Records to process –
==*==

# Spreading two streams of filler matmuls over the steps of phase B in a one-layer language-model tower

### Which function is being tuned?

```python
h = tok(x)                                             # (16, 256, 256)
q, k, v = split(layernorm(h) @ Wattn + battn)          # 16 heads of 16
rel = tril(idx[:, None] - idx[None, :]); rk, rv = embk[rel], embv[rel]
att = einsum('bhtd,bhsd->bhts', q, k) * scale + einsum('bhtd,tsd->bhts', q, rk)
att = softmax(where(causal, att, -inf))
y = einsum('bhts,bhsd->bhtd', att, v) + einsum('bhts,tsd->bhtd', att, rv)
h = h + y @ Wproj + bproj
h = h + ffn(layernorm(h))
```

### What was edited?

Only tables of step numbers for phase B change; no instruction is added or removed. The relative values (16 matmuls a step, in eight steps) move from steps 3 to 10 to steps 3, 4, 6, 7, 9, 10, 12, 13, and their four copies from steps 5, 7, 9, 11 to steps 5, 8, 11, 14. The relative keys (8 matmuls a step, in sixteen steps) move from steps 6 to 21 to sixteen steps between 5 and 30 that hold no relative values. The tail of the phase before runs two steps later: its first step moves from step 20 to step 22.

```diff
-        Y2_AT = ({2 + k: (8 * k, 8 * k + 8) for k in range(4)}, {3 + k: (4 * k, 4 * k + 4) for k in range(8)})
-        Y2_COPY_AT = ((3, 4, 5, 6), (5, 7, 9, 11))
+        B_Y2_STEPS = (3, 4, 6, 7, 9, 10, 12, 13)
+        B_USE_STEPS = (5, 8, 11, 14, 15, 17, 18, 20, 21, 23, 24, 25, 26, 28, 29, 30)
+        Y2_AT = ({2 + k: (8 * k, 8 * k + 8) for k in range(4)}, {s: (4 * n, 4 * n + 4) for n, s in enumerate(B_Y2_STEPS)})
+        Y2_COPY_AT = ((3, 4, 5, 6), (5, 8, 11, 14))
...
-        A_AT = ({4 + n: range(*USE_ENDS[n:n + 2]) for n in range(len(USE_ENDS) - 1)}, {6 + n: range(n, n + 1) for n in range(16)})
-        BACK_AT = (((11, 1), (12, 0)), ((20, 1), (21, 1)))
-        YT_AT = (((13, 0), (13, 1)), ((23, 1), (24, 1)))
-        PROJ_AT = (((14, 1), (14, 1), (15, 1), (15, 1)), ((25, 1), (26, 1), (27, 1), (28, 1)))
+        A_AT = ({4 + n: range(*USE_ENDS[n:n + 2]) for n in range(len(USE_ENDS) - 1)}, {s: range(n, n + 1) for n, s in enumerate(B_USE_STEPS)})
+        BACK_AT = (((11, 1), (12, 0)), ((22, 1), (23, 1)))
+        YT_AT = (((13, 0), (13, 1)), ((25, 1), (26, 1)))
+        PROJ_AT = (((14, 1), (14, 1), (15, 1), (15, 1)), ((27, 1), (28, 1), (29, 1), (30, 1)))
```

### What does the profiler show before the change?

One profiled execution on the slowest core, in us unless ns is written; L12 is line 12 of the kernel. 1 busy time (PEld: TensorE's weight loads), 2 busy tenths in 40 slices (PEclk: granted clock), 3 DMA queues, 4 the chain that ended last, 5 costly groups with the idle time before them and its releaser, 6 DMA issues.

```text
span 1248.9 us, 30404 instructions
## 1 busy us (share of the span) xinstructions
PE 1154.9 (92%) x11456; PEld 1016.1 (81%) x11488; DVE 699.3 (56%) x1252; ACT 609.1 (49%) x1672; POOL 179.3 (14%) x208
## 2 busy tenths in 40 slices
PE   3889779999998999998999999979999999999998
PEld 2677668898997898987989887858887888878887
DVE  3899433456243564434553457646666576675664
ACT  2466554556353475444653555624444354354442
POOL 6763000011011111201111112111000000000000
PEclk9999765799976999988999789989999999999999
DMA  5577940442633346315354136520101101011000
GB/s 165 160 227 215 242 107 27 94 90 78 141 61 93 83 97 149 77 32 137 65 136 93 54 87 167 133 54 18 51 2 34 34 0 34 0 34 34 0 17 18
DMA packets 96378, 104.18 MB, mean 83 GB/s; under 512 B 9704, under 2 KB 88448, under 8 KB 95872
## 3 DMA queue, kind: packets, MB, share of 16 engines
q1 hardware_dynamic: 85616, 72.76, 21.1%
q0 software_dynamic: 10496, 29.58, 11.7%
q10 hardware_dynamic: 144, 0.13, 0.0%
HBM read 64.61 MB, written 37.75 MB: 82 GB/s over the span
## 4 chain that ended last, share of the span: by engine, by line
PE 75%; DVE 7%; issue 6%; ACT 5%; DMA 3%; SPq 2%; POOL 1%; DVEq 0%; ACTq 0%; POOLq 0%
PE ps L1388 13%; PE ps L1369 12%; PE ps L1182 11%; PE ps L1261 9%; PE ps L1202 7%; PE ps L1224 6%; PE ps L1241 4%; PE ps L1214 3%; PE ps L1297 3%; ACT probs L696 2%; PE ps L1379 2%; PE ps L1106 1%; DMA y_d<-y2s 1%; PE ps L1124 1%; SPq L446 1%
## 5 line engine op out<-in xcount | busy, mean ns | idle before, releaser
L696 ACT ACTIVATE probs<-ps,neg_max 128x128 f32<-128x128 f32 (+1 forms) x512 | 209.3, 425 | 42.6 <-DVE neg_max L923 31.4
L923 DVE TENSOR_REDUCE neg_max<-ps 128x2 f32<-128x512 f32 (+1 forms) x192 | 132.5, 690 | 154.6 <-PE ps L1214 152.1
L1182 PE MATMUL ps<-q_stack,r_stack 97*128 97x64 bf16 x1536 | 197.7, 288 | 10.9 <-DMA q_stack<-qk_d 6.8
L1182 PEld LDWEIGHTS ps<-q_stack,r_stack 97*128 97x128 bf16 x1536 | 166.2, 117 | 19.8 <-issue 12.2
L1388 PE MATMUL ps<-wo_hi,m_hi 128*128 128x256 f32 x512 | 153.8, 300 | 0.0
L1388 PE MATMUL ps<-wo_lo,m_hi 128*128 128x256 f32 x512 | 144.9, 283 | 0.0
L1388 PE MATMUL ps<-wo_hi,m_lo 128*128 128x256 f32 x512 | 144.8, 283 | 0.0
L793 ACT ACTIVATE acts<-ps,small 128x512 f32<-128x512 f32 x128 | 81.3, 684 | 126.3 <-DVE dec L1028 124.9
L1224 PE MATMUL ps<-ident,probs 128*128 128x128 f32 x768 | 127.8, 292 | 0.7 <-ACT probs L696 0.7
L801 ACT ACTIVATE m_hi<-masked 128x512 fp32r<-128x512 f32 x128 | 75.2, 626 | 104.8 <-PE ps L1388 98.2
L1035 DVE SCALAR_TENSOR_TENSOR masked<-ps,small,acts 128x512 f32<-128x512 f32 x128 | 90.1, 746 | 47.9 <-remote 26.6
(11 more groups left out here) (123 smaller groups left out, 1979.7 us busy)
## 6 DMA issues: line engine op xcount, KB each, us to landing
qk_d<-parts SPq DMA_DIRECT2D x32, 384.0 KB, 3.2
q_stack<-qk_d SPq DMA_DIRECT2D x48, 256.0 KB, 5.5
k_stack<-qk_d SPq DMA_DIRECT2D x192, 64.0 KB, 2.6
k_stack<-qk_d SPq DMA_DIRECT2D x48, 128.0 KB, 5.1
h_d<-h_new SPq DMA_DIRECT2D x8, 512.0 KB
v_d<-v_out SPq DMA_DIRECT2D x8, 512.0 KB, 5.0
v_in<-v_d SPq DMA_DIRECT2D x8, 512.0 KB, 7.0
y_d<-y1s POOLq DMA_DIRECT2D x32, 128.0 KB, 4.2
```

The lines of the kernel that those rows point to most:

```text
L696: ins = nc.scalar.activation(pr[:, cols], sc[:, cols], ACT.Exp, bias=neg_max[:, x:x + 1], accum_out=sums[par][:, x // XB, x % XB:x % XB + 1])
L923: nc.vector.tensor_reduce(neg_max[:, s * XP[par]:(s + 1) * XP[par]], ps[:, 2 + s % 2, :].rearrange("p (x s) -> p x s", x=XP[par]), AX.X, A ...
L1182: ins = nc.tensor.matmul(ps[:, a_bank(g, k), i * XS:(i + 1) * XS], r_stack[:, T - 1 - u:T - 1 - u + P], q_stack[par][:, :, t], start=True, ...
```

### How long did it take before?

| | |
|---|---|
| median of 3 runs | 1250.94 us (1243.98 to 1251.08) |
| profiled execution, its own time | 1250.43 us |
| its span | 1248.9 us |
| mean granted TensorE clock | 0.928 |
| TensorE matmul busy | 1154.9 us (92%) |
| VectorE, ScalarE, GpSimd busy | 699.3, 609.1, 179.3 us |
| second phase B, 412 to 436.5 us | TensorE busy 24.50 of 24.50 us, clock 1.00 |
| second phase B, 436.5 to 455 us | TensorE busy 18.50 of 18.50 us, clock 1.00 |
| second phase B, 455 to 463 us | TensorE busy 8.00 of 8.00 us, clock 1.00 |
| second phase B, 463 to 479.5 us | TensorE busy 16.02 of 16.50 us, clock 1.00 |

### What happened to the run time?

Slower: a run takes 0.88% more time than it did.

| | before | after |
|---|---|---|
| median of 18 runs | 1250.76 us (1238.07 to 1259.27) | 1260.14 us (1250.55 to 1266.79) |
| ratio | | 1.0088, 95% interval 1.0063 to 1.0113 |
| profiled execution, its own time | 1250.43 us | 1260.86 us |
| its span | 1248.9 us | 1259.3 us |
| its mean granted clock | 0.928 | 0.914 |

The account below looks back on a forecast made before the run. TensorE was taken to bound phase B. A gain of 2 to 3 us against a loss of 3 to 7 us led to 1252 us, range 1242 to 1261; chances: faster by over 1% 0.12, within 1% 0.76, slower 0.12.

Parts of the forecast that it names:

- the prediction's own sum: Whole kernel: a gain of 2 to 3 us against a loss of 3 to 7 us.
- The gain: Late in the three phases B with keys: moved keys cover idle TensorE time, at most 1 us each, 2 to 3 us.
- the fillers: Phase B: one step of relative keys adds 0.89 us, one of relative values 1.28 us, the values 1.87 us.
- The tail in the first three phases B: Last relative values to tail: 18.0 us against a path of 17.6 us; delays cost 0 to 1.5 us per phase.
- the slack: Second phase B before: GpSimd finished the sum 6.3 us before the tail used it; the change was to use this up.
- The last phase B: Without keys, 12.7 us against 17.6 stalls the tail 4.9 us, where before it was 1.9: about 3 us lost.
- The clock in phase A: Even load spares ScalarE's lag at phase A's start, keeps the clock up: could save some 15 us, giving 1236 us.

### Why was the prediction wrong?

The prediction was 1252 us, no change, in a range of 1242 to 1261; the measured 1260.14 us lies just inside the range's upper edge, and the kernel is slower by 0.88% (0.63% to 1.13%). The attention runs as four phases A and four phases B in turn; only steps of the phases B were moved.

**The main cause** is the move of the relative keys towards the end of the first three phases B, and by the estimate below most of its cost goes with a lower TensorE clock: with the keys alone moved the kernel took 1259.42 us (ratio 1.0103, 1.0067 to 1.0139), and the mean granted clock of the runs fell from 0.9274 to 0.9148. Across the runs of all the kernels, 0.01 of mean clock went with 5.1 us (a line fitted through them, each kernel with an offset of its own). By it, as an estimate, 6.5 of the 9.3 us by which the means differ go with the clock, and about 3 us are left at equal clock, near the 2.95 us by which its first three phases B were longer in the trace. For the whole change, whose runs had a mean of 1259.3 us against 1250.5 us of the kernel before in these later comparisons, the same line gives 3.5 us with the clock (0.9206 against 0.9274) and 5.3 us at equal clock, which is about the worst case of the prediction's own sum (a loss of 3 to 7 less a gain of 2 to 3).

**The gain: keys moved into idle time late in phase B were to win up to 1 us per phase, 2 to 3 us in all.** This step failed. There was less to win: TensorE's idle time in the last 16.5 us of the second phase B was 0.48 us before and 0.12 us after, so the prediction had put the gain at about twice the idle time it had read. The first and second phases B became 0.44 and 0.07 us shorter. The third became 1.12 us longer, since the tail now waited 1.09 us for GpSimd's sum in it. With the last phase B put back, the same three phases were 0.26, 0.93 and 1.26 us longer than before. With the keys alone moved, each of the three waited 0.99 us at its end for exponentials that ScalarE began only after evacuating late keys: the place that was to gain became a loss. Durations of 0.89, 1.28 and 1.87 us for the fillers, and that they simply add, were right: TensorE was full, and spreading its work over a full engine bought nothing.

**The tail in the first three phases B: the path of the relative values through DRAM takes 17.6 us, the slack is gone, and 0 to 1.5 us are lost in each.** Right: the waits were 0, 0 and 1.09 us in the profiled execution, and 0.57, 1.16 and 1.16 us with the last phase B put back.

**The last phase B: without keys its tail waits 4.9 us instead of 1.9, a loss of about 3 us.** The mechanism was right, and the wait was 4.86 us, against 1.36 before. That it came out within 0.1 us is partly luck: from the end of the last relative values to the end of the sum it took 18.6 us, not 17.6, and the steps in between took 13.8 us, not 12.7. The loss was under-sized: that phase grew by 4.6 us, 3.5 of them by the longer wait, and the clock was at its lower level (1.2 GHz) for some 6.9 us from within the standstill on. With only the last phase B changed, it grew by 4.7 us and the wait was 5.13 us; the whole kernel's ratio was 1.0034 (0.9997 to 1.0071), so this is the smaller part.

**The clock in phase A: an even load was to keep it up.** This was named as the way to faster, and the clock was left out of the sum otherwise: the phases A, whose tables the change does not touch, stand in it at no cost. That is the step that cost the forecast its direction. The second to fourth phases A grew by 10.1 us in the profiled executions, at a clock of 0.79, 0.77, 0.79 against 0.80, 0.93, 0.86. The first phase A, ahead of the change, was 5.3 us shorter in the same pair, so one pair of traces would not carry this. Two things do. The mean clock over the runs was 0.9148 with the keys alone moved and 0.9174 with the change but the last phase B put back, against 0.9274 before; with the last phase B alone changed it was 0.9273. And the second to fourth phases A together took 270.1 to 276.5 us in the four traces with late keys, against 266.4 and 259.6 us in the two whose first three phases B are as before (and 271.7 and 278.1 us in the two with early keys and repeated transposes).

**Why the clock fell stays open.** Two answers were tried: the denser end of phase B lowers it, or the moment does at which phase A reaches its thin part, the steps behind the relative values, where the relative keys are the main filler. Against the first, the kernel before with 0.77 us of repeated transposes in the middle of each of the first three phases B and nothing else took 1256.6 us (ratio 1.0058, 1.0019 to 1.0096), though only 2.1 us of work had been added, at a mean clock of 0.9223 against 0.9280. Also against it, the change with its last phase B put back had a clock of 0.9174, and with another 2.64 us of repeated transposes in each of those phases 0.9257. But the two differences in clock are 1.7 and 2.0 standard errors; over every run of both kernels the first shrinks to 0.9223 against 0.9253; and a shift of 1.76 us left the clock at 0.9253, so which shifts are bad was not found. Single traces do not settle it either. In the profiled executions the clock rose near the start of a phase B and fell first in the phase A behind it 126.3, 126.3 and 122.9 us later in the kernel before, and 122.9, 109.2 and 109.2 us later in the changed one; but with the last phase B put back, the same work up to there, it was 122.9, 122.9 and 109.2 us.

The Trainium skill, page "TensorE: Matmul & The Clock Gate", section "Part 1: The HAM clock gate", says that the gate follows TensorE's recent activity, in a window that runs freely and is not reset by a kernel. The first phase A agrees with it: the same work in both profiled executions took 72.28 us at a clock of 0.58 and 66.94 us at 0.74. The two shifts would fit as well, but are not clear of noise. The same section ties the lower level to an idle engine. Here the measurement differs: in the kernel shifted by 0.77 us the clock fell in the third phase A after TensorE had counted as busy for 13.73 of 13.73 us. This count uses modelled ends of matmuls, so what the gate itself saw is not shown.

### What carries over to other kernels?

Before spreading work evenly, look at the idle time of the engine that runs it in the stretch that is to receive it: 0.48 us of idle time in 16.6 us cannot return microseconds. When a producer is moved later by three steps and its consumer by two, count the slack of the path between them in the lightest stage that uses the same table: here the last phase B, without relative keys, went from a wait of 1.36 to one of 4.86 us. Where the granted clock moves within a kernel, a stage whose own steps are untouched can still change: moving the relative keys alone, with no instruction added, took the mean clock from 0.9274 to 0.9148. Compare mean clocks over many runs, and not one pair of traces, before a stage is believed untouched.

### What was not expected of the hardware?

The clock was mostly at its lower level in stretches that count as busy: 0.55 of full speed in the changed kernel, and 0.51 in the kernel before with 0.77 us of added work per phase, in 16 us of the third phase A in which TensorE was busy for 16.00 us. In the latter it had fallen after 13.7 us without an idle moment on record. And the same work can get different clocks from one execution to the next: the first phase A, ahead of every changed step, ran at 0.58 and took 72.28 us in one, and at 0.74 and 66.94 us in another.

==*==

Problem to solve –
Please make an exact copy of the lines above from the line with "The lines of" through the line with "16.50 us, clock 1.00 |", both ends included.

Exercise result –
The lines of the kernel that those rows point to most:

```text
L696: ins = nc.scalar.activation(pr[:, cols], sc[:, cols], ACT.Exp, bias=neg_max[:, x:x + 1], accum_out=sums[par][:, x // XB, x % XB:x % XB + 1])
L923: nc.vector.tensor_reduce(neg_max[:, s * XP[par]:(s + 1) * XP[par]], ps[:, 2 + s % 2, :].rearrange("p (x s) -> p x s", x=XP[par]), AX.X, A ...
L1182: ins = nc.tensor.matmul(ps[:, a_bank(g, k), i * XS:(i + 1) * XS], r_stack[:, T - 1 - u:T - 1 - u + P], q_stack[par][:, :, t], start=True, ...
```

### How long did it take before?

| | |
|---|---|
| median of 3 runs | 1250.94 us (1243.98 to 1251.08) |
| profiled execution, its own time | 1250.43 us |
| its span | 1248.9 us |
| mean granted TensorE clock | 0.928 |
| TensorE matmul busy | 1154.9 us (92%) |
| VectorE, ScalarE, GpSimd busy | 699.3, 609.1, 179.3 us |
| second phase B, 412 to 436.5 us | TensorE busy 24.50 of 24.50 us, clock 1.00 |
| second phase B, 436.5 to 455 us | TensorE busy 18.50 of 18.50 us, clock 1.00 |
| second phase B, 455 to 463 us | TensorE busy 8.00 of 8.00 us, clock 1.00 |
| second phase B, 463 to 479.5 us | TensorE busy 16.02 of 16.50 us, clock 1.00 |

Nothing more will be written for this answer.